Mr. Fisk's title, a reference to World War I, has a personal element - his father fought in that war, talked to his son often about it and won a medal with that phrase inscribed on it. The carnage is on a similar scale as well. In the 1980-88 Iran-Iraq war alone, there were probably one million dead, yet few in the West noticed. (Mr. Fisk tells of risking his life accompanying Iranian troops in that war, only to be asked by his desk, can the story hold?) Finally there is Mr. Fisk's belief that Western treatment of the Muslim world - through the war on terror and the occupation of Iraq - is today's version of the Great War.

Mr. Fisk is most passionate and least informed about Israel. He calls Yisrael Harel - a founder of the Jewish settler movement who writes an opinion column - a journalist, as if his views were mainstream. He describes Israel's offer to the Palestinians at Camp David in 2000 as 64 percent of the West Bank and Gaza, when it was actually much higher. And his chapter on Israel is titled "The Last Colonial War," surely a misnomer no matter how offended he is by Israel and its policies.

But Mr. Fisk seems to have decided that even striving for objectivity is silly. He approvingly quotes the left-wing Israeli journalist Amira Hass as saying that it is a misconception to imagine journalists can be objective. Journalism's job, she says, is "to monitor power and the centers of power."

Mr. Fisk then adds: "If only, I kept thinking, the American journalists who report in so craven a fashion from the Middle East - so fearful of Israeli criticism that they turn Israeli murder into 'targeted attacks' and illegal settlements into 'Jewish neighborhoods' - could listen to Amira Hass. She writes each day an essay of despair." So too does Mr. Fisk.

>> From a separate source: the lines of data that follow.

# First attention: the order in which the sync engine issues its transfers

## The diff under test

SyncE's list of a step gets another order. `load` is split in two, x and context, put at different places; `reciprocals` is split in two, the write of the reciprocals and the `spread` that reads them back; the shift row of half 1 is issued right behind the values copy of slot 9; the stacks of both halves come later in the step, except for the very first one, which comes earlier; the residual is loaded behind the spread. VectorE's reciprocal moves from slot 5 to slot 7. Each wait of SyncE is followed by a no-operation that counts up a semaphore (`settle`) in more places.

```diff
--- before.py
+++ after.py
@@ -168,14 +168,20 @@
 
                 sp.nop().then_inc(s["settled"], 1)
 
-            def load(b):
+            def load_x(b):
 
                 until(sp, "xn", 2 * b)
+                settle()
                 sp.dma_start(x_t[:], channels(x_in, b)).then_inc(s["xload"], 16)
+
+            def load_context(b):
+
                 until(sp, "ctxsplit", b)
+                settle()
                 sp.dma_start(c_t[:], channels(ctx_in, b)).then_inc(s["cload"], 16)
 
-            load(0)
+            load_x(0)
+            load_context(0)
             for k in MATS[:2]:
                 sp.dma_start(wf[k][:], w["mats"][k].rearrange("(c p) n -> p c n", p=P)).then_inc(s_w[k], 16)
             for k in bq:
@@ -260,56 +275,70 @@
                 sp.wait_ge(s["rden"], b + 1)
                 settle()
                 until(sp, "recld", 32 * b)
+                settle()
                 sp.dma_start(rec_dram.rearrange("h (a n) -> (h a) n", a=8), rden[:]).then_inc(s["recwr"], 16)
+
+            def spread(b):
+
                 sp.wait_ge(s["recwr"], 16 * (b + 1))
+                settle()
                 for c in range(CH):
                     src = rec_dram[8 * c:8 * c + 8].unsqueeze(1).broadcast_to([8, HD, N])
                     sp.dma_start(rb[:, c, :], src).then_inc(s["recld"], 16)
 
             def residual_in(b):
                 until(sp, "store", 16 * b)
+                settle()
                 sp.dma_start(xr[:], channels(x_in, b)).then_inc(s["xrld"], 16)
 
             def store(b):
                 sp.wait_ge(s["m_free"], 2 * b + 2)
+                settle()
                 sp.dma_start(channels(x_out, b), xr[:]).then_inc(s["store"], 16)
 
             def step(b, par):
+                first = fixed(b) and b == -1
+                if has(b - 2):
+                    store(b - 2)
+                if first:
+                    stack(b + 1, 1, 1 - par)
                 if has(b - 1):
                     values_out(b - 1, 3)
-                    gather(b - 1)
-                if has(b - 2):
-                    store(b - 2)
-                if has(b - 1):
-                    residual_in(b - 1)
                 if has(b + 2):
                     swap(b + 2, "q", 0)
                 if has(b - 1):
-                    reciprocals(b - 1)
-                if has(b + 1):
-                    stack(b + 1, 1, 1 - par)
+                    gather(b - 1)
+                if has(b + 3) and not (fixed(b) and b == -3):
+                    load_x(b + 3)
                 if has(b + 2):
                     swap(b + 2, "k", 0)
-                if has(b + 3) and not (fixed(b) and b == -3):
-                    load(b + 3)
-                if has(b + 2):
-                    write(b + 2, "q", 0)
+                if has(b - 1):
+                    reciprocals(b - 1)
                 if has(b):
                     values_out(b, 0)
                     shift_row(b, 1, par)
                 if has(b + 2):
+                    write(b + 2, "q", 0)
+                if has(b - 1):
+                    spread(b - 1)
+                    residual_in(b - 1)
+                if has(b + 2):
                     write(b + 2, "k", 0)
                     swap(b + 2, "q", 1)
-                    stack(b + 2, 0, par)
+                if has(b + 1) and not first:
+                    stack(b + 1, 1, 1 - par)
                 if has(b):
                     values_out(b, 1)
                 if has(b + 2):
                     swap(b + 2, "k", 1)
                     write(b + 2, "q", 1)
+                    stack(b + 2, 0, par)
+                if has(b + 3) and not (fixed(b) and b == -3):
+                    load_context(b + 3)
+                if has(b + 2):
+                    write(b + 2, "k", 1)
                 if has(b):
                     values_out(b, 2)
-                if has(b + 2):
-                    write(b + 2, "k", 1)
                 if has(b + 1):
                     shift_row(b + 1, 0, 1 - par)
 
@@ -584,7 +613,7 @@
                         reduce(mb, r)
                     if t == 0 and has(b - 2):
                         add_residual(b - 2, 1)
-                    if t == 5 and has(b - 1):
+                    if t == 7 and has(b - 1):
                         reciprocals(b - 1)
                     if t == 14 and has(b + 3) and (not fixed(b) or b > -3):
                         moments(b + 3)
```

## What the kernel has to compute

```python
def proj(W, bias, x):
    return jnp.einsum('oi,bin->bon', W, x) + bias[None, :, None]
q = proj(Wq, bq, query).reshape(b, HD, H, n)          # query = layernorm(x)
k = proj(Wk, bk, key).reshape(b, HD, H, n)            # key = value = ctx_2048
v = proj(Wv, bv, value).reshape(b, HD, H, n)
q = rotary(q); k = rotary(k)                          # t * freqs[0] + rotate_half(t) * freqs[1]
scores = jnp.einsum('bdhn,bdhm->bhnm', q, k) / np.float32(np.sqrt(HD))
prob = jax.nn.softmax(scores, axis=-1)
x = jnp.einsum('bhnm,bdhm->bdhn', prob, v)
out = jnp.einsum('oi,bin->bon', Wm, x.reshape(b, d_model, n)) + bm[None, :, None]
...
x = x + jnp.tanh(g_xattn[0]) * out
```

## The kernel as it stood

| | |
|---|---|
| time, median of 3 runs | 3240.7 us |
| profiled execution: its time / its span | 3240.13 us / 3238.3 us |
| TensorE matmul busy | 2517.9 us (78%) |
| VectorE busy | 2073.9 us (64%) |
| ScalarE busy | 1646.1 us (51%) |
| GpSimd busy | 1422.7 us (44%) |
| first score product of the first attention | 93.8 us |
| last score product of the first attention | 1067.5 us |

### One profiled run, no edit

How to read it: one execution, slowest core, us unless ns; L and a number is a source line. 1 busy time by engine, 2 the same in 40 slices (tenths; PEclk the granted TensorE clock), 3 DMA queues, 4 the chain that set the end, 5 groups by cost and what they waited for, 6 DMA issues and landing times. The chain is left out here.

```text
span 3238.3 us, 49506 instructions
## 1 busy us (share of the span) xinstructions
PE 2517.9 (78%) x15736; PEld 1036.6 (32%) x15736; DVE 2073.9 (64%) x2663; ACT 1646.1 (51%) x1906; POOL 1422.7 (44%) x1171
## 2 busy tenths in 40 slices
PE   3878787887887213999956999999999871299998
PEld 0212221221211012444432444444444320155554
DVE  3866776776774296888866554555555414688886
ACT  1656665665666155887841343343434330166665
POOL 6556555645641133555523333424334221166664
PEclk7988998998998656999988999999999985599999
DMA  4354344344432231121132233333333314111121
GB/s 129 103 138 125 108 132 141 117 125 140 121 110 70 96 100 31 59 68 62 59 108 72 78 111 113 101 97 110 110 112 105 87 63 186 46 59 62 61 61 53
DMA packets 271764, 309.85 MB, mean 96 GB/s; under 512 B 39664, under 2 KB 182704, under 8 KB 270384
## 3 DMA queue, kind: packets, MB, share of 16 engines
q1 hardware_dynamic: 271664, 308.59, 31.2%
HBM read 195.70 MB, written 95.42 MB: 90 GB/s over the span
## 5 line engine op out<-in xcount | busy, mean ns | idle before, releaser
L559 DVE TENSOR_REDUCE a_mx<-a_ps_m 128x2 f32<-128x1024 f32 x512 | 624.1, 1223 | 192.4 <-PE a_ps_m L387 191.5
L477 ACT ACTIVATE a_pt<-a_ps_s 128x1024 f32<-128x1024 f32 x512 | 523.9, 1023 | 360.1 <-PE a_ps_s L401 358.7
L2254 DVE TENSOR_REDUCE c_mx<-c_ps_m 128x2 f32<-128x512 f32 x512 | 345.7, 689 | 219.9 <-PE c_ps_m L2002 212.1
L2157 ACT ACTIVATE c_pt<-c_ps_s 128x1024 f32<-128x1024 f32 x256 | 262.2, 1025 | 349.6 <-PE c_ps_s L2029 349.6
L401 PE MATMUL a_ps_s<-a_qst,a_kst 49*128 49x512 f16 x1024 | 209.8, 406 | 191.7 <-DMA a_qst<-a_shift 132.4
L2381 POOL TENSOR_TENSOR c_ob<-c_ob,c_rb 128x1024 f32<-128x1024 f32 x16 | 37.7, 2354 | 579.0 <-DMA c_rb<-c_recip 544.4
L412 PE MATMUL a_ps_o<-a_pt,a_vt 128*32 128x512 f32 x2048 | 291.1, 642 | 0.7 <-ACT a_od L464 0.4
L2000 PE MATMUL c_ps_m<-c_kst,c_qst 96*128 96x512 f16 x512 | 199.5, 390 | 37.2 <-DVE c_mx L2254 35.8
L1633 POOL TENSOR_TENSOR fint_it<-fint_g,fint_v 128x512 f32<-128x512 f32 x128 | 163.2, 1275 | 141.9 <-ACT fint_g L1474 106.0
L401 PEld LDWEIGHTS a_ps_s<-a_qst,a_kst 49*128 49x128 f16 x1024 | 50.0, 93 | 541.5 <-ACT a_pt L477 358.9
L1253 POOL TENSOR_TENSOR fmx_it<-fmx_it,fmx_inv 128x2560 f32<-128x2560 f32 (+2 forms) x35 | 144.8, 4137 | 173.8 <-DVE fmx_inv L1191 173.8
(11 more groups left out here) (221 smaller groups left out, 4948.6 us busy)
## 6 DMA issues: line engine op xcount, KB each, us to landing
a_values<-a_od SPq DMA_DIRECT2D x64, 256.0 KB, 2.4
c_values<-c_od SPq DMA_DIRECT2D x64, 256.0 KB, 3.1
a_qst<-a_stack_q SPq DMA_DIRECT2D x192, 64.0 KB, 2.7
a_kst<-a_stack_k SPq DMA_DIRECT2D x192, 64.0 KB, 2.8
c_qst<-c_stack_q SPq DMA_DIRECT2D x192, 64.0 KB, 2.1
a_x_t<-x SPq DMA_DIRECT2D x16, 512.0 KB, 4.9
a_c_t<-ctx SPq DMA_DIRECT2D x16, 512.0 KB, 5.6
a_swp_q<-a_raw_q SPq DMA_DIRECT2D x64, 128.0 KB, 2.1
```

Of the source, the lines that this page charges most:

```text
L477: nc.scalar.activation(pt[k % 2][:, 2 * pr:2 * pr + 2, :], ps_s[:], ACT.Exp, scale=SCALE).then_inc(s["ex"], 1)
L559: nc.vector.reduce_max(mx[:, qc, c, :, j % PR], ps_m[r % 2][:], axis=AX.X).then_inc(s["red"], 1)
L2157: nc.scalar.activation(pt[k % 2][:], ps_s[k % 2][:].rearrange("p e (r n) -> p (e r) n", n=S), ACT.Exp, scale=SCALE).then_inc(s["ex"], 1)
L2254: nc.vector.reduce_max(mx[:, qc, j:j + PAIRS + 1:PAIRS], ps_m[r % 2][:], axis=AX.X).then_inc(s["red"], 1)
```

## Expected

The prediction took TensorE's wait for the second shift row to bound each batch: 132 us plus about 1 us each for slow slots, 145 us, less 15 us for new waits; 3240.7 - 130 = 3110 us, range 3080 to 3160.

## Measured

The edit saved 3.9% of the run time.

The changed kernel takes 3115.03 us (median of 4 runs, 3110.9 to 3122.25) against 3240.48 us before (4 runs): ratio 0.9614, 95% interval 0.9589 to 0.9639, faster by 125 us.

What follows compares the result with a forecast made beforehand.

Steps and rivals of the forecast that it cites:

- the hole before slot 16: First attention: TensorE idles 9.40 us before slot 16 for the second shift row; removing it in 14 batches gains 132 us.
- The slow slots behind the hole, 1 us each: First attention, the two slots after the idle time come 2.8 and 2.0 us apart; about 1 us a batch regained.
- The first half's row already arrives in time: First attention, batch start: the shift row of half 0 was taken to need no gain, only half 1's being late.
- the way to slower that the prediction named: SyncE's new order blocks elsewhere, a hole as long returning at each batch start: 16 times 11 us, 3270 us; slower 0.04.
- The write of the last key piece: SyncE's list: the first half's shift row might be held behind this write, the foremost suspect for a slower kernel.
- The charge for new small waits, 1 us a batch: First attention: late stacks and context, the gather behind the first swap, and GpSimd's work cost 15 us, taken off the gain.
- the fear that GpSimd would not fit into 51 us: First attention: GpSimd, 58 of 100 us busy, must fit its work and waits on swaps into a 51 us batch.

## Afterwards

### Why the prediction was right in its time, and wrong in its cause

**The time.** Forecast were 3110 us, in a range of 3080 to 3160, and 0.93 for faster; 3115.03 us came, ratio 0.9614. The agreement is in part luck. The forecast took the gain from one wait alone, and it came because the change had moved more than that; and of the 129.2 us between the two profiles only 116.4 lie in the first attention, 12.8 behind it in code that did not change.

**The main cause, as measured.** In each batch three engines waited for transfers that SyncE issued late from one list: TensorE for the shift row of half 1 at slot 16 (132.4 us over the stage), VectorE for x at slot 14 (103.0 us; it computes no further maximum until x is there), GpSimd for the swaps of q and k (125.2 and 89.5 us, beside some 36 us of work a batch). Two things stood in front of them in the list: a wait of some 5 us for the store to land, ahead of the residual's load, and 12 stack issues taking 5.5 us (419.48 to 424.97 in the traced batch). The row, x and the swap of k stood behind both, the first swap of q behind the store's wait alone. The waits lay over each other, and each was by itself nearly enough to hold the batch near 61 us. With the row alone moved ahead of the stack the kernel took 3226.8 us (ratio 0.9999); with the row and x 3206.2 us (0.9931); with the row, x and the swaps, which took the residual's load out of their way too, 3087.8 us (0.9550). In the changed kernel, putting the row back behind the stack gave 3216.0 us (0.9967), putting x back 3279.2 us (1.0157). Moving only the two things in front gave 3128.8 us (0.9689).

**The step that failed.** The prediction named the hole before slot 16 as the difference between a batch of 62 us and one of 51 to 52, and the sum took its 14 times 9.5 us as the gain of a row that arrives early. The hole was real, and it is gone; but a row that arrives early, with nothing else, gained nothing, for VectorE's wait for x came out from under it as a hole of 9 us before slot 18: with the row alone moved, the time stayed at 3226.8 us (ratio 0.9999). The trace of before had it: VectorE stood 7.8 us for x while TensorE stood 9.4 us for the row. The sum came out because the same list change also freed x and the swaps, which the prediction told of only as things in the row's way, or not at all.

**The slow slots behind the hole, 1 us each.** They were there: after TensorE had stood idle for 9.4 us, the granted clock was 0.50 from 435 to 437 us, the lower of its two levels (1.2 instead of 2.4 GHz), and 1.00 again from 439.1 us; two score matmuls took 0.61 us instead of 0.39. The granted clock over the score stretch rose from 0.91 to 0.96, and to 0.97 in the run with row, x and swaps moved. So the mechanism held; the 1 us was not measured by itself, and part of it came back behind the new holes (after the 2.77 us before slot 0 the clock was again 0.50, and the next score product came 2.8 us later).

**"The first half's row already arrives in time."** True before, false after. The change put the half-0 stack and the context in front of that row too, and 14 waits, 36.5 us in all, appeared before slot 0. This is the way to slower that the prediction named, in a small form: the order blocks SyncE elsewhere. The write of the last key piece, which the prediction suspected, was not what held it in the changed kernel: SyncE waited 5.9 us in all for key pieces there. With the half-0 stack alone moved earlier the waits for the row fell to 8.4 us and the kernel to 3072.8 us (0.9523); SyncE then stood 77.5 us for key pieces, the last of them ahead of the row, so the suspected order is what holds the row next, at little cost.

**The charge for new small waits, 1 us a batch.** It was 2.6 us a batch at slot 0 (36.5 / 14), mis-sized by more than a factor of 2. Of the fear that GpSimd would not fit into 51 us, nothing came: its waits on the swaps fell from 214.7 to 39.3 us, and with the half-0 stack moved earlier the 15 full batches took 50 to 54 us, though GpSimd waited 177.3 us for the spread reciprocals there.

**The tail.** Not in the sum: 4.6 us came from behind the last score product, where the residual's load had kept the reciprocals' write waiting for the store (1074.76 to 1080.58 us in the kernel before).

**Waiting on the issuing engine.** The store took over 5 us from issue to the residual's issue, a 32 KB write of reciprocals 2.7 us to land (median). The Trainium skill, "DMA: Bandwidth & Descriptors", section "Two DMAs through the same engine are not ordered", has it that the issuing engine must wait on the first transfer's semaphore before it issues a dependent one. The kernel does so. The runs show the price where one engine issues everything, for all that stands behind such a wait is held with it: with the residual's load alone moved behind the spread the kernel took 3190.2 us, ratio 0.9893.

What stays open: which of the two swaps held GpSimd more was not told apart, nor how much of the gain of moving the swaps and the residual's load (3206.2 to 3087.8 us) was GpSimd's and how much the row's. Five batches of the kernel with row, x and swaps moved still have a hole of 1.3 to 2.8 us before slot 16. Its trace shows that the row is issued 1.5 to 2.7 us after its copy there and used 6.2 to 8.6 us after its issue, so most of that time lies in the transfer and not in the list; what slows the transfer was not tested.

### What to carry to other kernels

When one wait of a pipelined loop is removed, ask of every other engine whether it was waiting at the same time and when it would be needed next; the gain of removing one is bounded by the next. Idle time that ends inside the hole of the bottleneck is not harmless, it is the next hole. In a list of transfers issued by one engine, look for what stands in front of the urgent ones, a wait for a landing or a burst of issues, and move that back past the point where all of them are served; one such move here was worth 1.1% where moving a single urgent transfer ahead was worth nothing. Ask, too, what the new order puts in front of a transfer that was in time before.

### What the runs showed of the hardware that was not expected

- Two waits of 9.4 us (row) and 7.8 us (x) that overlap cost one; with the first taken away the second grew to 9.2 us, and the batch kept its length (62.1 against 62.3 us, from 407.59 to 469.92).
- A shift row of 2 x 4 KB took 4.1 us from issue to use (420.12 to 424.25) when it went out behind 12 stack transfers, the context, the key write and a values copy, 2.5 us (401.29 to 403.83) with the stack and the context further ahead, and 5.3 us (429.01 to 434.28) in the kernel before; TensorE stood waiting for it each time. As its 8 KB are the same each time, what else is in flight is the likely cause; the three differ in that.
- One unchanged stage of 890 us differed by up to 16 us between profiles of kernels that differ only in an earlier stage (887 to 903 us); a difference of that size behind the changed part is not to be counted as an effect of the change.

The West's sins of ignorance and aggression in the Middle East are real. Mr. Fisk lays them out in depressing detail, quoting American military men on "Eye-rack" and "Ay-rabs" and making clear that the failings of the Iraqi occupation were utterly predictable. But his many legitimate points are sometimes warped by his perspective.

A good example is a story Mr. Fisk tells of covering the United States invasion of Afghanistan. He was on the border, in Pakistan, when his car broke down and he was set upon by a group of Afghans, who struck his face repeatedly with large stones. Rescued at the last minute, Mr. Fisk says he asked: "Why record my few minutes of terror and self-disgust near the Afghan border, bleeding and crying like an animal, when thousands of innocent civilians were dying under American air strikes in Afghanistan, when the War for Civilisation was burning and maiming the people of Kandahar and other cities because 'good' must triumph over 'evil'?" And so he wrote of his attack in his newspaper: "If I was an Afghan refugee in Kila Abdulla, I would have done just what they did. I would have attacked Robert Fisk. Or any other Westerner I could find."

After reading that and his description of Palestinian suicide bombings as inevitable, you are not surprised to learn that Osama bin Laden urged Americans last year to listen to his interviews with Mr. Fisk because, the mass-murdering founder of Al Qaeda noted, Mr. Fisk was "neutral."